> **RECORD EXCERPTS**:
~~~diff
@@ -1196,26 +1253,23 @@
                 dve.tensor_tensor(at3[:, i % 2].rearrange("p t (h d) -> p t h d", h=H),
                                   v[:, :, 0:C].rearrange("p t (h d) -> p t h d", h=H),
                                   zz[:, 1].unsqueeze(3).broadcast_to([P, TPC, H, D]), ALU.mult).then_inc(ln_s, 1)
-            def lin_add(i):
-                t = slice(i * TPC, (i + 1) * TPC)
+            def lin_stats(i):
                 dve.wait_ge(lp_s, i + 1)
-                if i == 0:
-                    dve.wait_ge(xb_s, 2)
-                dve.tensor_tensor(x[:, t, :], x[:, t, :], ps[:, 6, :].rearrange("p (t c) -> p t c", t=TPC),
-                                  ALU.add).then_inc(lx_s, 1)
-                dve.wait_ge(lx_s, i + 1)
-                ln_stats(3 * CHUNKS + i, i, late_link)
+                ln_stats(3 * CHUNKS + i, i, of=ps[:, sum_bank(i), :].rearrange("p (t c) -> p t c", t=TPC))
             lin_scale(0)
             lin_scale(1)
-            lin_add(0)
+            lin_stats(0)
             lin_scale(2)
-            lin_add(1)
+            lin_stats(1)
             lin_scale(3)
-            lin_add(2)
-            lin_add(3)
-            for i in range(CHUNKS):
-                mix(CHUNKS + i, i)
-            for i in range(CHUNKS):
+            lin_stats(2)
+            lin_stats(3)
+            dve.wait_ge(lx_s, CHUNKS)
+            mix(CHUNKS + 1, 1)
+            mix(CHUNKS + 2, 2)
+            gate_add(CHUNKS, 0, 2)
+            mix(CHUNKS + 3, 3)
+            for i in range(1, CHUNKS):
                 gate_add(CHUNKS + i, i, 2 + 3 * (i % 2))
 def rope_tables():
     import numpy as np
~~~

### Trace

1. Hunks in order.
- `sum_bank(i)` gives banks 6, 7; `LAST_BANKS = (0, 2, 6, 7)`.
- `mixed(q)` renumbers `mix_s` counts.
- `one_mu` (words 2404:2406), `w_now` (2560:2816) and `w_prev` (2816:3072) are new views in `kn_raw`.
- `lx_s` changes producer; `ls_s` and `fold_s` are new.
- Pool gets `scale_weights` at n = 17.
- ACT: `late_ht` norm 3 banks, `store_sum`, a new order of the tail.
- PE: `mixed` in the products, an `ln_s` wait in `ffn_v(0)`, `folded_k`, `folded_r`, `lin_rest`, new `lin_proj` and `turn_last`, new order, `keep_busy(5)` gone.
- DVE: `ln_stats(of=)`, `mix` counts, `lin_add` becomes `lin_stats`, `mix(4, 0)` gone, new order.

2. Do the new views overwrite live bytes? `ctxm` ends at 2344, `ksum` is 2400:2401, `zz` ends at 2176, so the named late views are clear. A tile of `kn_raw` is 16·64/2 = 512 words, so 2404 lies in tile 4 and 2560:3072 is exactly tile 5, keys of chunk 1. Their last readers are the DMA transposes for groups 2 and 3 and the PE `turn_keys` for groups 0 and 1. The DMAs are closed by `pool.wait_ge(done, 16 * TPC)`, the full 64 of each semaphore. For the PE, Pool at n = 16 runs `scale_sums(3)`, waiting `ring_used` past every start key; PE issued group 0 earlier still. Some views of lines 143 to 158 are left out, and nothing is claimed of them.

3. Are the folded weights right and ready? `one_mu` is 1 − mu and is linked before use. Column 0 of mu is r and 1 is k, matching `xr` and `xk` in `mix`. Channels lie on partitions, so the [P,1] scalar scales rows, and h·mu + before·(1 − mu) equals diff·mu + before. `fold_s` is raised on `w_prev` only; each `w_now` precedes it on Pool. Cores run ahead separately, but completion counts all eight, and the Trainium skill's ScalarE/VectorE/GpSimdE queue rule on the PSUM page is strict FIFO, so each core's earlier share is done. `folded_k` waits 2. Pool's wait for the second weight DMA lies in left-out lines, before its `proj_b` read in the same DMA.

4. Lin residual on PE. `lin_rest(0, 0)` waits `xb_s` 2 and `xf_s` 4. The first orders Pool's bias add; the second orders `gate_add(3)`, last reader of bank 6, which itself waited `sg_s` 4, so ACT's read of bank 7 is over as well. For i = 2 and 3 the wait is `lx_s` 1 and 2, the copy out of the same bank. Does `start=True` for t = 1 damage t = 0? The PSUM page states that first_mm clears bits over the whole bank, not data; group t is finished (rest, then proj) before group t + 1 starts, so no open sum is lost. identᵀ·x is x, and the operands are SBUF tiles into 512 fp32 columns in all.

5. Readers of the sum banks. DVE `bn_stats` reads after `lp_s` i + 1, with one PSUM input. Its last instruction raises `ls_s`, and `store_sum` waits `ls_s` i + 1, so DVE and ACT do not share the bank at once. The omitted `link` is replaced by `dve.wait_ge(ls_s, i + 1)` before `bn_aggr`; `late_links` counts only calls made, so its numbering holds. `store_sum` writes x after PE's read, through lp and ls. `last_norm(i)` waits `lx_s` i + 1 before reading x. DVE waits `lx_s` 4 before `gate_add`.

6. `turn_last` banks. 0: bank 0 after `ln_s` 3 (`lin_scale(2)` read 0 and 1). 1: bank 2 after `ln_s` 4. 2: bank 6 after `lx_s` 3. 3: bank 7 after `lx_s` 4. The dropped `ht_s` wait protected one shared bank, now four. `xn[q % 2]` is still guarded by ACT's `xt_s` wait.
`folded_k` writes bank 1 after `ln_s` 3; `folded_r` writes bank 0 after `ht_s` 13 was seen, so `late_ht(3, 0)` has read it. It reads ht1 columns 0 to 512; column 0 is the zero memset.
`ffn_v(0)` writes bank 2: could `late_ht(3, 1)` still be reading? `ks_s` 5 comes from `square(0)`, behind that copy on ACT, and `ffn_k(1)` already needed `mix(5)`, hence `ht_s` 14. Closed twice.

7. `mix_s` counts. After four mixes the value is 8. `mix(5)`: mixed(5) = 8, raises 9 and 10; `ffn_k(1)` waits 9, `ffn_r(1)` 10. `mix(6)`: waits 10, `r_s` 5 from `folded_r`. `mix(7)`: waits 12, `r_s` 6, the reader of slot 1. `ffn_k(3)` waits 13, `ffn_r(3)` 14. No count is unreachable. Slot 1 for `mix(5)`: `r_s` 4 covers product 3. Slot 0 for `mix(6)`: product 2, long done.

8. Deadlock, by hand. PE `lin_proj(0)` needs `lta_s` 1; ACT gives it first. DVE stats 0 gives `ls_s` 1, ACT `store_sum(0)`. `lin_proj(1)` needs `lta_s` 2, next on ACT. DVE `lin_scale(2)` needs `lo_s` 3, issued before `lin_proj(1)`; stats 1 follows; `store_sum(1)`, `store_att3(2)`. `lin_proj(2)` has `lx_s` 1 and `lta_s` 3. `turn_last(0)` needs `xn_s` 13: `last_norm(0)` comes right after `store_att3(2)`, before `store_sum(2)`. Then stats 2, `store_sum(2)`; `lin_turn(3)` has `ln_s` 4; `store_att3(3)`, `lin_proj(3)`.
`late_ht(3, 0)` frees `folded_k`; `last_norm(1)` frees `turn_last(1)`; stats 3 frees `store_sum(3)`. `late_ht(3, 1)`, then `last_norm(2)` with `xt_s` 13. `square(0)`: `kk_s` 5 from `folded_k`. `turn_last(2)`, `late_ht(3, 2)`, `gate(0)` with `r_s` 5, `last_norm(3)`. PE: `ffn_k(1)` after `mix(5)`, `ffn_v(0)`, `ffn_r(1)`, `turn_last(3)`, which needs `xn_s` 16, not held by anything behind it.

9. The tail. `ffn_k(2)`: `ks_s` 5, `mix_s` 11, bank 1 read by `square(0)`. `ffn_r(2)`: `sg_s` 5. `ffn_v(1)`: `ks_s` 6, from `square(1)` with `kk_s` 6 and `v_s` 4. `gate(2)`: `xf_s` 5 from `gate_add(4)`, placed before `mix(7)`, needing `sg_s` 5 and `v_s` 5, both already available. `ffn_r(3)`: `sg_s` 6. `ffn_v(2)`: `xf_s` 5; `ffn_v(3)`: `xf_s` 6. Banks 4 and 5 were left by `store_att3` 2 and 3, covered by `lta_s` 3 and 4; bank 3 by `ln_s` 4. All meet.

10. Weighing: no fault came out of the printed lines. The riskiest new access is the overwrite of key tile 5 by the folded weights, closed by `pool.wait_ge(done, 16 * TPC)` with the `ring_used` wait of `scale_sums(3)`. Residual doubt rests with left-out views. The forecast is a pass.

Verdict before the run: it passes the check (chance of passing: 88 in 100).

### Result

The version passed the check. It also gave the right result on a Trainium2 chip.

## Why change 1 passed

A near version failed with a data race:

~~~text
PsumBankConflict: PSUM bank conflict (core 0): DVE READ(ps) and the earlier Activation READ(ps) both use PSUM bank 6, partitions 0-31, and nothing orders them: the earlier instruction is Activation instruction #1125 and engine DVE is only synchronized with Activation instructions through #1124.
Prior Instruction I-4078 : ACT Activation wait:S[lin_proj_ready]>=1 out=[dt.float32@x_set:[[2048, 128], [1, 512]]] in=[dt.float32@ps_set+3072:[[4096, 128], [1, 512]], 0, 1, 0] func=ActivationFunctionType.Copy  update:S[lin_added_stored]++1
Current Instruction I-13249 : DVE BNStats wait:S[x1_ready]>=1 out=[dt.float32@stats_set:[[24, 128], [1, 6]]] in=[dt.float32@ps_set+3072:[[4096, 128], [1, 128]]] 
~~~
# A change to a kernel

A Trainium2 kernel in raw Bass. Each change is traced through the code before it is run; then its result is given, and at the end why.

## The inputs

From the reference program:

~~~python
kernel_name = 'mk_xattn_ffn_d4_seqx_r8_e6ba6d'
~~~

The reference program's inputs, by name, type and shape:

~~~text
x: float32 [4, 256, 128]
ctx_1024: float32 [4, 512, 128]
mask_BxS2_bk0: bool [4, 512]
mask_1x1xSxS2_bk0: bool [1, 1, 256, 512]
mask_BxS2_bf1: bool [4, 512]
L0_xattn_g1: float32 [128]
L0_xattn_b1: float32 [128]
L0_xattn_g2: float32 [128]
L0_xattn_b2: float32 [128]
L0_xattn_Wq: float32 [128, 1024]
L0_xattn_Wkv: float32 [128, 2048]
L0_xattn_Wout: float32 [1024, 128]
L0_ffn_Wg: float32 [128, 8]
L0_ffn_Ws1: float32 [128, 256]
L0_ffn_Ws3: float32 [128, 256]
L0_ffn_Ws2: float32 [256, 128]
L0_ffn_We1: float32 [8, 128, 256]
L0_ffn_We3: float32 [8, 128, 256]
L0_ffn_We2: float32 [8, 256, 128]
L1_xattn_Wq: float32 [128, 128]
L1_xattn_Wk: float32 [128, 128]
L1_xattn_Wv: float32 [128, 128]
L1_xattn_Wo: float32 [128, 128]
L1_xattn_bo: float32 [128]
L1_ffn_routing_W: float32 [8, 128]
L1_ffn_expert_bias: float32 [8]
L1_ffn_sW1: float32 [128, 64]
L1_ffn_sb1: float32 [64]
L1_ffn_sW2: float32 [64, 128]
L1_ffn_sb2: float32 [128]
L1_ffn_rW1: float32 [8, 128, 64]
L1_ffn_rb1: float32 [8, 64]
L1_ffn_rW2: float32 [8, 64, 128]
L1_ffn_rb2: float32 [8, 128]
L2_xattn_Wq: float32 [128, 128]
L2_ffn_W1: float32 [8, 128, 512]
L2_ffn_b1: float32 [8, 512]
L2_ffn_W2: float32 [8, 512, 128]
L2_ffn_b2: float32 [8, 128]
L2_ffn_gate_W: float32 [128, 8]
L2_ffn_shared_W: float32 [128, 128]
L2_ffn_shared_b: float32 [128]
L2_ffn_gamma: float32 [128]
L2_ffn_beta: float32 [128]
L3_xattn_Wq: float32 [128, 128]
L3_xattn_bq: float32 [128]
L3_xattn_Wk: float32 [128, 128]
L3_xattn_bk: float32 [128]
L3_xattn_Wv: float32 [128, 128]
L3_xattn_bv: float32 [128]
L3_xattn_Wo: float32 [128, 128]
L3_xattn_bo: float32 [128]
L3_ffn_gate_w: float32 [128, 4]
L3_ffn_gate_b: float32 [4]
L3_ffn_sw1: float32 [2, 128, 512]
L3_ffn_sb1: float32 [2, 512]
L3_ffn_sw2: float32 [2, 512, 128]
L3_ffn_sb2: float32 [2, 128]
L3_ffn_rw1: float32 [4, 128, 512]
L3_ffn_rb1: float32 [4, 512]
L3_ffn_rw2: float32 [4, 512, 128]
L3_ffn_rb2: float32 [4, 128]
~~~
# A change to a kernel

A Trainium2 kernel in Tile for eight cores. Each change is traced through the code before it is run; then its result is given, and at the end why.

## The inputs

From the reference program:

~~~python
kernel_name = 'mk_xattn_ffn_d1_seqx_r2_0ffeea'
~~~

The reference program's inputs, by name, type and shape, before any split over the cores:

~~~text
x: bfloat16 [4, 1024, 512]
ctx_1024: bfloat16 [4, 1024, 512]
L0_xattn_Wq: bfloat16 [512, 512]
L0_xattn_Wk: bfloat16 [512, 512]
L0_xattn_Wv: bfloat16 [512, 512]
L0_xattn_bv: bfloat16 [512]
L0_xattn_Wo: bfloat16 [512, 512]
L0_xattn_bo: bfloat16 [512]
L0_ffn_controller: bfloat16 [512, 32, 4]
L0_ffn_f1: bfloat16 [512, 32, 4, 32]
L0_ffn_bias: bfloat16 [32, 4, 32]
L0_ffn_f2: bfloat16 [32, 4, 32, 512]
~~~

> **THE TASK**: From the data, collect all lines where the string "tail" appears.

> **EXERCISE RESULT**:
- ACT: `late_ht` norm 3 banks, `store_sum`, a new order of the tail.
9. The tail. `ffn_k(2)`: `ks_s` 5, `mix_s` 11, bank 1 read by `square(0)`. `ffn_r(2)`: `sg_s` 5. `ffn_v(1)`: `ks_s` 6, from `square(1)` with `kk_s` 6 and `v_s` 4. `gate(2)`: `xf_s` 5 from `gate_add(4)`, placed before `mix(7)`, needing `sg_s` 5 and `v_s` 5, both already available. `ffn_r(3)`: `sg_s` 6. `ffn_v(2)`: `xf_s` 5; `ffn_v(3)`: `xf_s` 6. Banks 4 and 5 were left by `store_att3` 2 and 3, covered by `lta_s` 3 and 4; bank 3 by `ln_s` 4. All meet.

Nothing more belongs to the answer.